Why, you might ask, would this genteel book about the history of Christmas, with its sections on carols, and Christmas trees, and the choir of King’s College, Cambridge — why would all this remind me of a drunk in a petrol station? I’ll come to that in a minute. But let me first say that, if you are going to be sitting among relatives at Christmas, one of the things you’ll be talking about will be Christmas itself. Christmas this, Christmas that. And if you do find yourself doing it, having read this book would be an enormous boon.

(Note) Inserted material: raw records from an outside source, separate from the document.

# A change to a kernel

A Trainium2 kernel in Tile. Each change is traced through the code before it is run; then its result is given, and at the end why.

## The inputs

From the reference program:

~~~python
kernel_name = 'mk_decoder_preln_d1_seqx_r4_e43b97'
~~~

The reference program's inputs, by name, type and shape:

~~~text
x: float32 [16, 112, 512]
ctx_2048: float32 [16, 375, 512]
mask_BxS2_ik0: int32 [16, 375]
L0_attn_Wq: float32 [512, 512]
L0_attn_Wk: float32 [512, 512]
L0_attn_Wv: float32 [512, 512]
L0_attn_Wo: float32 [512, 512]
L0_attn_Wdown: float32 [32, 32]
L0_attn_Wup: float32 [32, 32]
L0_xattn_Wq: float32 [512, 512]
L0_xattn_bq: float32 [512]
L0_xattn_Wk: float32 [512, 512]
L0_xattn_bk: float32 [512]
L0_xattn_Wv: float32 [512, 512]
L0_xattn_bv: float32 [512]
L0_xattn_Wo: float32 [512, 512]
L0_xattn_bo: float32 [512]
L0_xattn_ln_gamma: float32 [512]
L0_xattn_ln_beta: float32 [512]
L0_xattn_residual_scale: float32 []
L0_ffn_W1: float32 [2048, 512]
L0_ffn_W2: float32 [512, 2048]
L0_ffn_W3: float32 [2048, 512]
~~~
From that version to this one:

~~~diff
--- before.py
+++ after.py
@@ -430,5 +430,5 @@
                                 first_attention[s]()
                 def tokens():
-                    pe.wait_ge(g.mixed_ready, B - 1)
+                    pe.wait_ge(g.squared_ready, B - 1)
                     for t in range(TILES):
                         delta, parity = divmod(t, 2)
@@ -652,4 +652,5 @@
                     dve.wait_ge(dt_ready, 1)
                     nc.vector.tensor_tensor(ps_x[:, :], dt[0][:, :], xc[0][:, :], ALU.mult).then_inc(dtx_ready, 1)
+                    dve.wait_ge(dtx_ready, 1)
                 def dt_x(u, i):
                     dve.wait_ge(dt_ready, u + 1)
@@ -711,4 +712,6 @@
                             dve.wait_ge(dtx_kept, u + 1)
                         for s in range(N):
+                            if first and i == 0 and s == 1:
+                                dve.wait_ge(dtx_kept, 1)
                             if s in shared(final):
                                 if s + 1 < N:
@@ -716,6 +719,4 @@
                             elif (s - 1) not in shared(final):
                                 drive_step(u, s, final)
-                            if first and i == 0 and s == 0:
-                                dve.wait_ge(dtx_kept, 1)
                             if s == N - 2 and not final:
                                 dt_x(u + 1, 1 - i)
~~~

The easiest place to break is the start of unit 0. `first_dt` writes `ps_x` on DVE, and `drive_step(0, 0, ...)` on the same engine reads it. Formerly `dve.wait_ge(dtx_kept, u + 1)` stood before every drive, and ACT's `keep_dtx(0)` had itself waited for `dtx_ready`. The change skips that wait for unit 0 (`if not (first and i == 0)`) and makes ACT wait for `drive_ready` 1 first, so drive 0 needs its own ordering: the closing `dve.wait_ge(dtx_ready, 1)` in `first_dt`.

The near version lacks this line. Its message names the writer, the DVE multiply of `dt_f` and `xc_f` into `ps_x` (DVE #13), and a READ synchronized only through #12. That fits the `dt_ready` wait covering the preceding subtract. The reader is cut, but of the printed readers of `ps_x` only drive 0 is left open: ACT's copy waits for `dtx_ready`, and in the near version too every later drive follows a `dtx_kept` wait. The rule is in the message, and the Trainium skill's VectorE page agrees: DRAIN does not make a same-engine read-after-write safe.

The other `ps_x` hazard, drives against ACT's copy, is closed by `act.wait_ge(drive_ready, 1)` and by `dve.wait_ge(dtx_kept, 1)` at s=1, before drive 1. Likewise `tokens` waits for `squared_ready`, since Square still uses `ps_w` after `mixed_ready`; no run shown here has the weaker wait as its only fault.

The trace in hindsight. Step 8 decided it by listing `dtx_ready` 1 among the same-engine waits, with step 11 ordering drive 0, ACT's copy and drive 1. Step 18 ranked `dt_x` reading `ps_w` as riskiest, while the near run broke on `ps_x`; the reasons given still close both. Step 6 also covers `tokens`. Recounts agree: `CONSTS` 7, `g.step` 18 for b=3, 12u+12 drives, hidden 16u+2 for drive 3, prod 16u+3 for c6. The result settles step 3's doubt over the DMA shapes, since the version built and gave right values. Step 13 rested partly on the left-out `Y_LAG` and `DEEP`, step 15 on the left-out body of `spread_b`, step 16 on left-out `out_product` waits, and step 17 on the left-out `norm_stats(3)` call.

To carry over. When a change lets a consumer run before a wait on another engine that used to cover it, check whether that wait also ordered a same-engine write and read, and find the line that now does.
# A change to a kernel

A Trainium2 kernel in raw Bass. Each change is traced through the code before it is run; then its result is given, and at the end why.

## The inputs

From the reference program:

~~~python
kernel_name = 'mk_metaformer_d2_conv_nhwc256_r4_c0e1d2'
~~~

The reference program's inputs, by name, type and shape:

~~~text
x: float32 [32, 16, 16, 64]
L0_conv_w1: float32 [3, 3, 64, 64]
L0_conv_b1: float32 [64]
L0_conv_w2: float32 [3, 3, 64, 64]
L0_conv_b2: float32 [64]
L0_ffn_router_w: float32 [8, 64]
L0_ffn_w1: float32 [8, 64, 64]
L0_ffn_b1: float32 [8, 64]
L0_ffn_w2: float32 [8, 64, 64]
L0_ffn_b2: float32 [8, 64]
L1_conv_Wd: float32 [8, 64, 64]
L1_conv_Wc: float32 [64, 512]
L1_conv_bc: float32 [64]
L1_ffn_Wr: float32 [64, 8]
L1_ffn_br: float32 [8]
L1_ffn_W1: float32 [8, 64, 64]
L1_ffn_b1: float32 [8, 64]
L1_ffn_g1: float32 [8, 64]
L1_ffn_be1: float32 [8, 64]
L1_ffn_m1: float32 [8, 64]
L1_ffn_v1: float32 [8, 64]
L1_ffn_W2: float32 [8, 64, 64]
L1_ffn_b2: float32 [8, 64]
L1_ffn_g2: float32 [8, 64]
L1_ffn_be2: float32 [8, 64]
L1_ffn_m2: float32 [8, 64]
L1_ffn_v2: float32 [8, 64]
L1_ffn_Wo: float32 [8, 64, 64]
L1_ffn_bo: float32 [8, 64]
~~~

Christmas cards. Christmas food. The Twelve Days of Christmas. Wizzard’s ‘I Wish It Could Be Christmas Every Day’. At the very start of this book, there’s a list of Christmas songs, or lines from Christmas songs, and I pretty much guarantee that one of these will trigger a Proustian rush of memory. I used to think the Wizzard song was actually about addiction, about someone wanting the same thing over and over to the point of self-harm. Others will be transported by the words ‘A Partridge in a Pear Tree’, a lyric that might have arisen from Anglo-French confusion: ‘The French word for partridge is perdrix (pronounced ‘peardree’).